Desde la época de Lenin, las contradicciones se han agudizado. La humanidad no puede resistir bajo estas condiciones durante mucho tiempo si este modelo depredador persiste, los recursos se están agotando, no hay tiempo para las disquisiciones. Debemos construir modelos postcapitalistas capaces de garantizar un futuro para nuestros nietos. Cuba tiene su socialismo, y Vietnam o China también, otros hablan del socialismo ecológico. El nuestro se llama socialismo bolivariano, chavista, del siglo XXI. Lo importante es ser conscientes de que el capitalismo no es la solución, está matando no solo a los seres humanos, sino también a la naturaleza, al planeta, debemos actuar.
¿Y puede hacerse esto sin confrontar y derrotar a la burguesía?
Por supuesto que no. En nuestro proceso, pedimos a la burguesía nacional que se incorpore al proceso de desarrollo en términos de igualdad. La propiedad privada tiene su propio espacio, pero lo que no puede hacer es dominar, no puede tomar decisiones políticas o ambientales, o en materia de educación, salud, no puede maltratar a los trabajadores. Si no está de acuerdo con estas condiciones, no venga.
La revolución bolivariana se llama socialista y feminista. ¿Qué importancia tuvo el feminismo para ti?

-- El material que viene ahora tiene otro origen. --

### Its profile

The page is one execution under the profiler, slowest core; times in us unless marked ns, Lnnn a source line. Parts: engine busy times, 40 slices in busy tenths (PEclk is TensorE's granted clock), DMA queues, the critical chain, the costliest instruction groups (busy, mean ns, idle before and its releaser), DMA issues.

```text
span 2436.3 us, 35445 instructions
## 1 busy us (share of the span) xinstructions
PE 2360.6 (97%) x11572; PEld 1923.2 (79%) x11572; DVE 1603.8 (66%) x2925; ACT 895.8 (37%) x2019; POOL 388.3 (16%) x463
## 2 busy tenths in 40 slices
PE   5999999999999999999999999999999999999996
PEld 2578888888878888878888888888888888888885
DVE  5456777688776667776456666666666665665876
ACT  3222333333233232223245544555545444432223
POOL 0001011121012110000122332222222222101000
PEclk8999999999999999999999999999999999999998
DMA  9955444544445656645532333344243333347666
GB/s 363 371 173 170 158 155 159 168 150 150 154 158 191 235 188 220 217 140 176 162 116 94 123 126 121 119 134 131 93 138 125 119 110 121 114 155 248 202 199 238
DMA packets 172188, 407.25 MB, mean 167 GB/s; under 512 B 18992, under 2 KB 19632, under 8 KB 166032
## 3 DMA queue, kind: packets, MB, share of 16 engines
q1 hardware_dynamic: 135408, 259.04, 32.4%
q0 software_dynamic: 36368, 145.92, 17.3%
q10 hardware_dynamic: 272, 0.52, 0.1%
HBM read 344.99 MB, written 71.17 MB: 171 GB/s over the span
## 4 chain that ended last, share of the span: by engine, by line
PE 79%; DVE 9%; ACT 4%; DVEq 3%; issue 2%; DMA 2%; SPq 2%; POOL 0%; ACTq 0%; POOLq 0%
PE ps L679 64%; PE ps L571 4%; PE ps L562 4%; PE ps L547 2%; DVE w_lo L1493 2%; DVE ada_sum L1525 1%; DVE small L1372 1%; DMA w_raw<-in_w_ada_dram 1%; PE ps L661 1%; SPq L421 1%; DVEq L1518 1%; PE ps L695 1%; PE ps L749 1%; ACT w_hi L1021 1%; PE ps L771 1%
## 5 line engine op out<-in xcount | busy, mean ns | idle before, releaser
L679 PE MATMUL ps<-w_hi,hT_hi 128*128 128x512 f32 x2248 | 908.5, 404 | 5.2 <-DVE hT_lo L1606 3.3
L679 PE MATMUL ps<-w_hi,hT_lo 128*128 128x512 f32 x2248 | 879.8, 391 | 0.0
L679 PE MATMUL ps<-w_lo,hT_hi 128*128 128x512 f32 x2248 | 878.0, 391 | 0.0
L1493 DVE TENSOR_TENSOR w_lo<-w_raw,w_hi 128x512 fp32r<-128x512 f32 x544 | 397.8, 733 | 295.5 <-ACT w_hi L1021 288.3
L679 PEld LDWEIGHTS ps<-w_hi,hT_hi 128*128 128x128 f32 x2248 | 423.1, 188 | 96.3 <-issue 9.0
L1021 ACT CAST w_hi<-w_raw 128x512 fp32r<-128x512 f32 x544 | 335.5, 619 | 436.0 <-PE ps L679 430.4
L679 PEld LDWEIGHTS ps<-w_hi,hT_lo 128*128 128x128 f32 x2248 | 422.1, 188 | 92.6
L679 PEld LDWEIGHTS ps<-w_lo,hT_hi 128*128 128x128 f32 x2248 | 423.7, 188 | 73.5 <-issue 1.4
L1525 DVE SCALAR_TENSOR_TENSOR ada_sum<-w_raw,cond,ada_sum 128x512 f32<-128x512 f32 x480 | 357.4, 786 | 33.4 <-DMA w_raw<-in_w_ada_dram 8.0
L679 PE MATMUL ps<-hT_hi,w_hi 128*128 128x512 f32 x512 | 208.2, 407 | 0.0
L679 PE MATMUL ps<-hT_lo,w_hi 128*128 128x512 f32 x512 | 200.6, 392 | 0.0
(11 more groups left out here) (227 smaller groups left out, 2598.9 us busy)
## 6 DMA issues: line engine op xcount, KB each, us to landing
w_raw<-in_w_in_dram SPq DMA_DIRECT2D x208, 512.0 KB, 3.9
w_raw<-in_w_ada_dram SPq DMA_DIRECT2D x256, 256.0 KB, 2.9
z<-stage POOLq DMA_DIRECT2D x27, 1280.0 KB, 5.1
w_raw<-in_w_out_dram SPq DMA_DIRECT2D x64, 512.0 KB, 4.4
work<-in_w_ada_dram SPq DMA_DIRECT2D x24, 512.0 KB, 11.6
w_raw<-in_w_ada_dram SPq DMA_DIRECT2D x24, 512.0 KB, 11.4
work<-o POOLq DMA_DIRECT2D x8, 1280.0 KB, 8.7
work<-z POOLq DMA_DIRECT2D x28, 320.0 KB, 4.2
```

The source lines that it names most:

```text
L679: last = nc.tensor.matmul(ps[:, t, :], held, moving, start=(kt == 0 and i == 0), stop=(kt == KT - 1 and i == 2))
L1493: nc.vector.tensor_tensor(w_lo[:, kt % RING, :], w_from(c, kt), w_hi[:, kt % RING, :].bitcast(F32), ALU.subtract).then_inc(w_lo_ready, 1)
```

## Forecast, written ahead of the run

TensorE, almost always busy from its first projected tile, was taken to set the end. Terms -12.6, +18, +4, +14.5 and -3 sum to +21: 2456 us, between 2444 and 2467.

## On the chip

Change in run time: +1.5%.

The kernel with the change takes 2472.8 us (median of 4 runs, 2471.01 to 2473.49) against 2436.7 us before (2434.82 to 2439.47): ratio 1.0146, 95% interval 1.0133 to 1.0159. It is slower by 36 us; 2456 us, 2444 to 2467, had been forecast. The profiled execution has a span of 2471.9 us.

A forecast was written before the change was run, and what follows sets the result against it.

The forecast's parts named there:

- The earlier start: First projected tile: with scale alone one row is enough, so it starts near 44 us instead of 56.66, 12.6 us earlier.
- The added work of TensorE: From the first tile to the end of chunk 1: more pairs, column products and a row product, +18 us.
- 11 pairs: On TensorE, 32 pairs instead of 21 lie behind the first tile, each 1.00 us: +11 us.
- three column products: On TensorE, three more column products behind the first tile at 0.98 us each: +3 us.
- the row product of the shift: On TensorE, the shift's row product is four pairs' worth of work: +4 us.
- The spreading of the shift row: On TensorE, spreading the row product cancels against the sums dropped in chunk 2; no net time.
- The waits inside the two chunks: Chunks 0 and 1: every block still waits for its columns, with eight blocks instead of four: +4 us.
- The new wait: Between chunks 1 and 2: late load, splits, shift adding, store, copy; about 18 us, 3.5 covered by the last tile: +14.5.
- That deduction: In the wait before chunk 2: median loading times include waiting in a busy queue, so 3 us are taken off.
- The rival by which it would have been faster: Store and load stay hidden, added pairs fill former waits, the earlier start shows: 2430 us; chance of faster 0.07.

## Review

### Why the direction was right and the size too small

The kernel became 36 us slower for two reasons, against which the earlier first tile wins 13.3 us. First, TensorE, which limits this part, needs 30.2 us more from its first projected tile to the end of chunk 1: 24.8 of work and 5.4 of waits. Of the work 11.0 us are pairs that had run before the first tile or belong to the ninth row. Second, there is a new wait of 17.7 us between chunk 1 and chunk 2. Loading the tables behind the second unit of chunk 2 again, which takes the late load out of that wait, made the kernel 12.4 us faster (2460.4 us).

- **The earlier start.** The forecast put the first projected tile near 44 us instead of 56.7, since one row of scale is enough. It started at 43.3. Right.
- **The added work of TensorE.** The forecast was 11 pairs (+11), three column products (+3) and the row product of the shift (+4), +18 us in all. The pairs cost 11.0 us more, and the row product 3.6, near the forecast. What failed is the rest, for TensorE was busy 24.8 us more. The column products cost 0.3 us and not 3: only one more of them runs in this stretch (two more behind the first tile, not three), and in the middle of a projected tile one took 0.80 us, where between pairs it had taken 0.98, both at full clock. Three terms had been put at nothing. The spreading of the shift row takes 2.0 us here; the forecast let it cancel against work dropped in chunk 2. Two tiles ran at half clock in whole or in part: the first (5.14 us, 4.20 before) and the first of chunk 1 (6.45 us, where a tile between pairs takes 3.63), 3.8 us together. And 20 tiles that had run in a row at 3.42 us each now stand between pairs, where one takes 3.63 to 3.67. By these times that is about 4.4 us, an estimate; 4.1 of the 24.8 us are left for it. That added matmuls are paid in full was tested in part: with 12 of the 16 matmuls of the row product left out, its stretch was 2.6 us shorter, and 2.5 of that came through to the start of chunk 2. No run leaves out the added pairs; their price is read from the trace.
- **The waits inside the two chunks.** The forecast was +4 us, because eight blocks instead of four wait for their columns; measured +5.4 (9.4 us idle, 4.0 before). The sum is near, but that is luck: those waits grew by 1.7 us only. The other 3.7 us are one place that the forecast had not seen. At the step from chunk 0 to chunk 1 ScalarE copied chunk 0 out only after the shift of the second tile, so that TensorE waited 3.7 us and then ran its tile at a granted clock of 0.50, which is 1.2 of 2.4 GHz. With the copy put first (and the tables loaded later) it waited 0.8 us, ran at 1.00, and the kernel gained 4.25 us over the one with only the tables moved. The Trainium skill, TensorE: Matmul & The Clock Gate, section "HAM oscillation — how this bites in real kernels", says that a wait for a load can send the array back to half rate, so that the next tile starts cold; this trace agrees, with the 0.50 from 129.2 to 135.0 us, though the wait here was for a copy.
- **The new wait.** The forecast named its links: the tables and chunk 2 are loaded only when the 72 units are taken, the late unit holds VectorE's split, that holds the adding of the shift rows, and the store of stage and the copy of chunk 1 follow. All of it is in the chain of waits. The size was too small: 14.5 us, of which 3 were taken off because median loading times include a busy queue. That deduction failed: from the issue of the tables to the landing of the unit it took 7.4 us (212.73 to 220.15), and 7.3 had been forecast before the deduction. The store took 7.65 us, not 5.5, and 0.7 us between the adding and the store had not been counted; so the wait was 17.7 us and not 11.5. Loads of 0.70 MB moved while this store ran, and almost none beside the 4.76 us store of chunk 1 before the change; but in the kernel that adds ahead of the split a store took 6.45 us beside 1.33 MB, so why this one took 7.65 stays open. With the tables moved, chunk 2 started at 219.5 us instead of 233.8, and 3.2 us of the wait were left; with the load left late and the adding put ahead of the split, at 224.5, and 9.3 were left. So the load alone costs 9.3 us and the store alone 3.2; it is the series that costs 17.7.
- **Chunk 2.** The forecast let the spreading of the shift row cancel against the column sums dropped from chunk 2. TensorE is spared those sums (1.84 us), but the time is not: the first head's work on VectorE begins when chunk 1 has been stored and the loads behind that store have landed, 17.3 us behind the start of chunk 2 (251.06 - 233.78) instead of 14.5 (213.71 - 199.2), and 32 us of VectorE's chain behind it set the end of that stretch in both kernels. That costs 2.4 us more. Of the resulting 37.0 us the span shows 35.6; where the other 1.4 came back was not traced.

La mujeres, en Venezuela, siempre han sido una columna vertebral de la sociedad, desde la familia, ya que nuestra sociedad es fundamentalmente matriarcal. Sin embargo, en la sociedad capitalista venezolana era el sujeto más vulnerable, el más explotado, el doblemente explotado. Hoy, es suficiente salir a la calle para ver el papel de la mujer en el poder popular organizado: en los concejos municipales, en las comunas, en las unidades de batalla de Bolívar y Chávez, las mujeres son la mayoría. Basta con mirar las movilizaciones, las marchas, donde siempre están en primera fila. Las mujeres son las más atacadas por la guerra económica que tiene como objetivo volver a privatizar sus vidas, hacer que se retiren de la política, de la gestión de la sociedad para confinarlas nuevamente en la cocina y volver a someterlas. Falta mucho en América Latina con respecto a los derechos de las mujeres, por lo que es aún más importante reafirmar el carácter feminista de nuestra revolución y luchar decisivamente contra el machismo en todas su formas.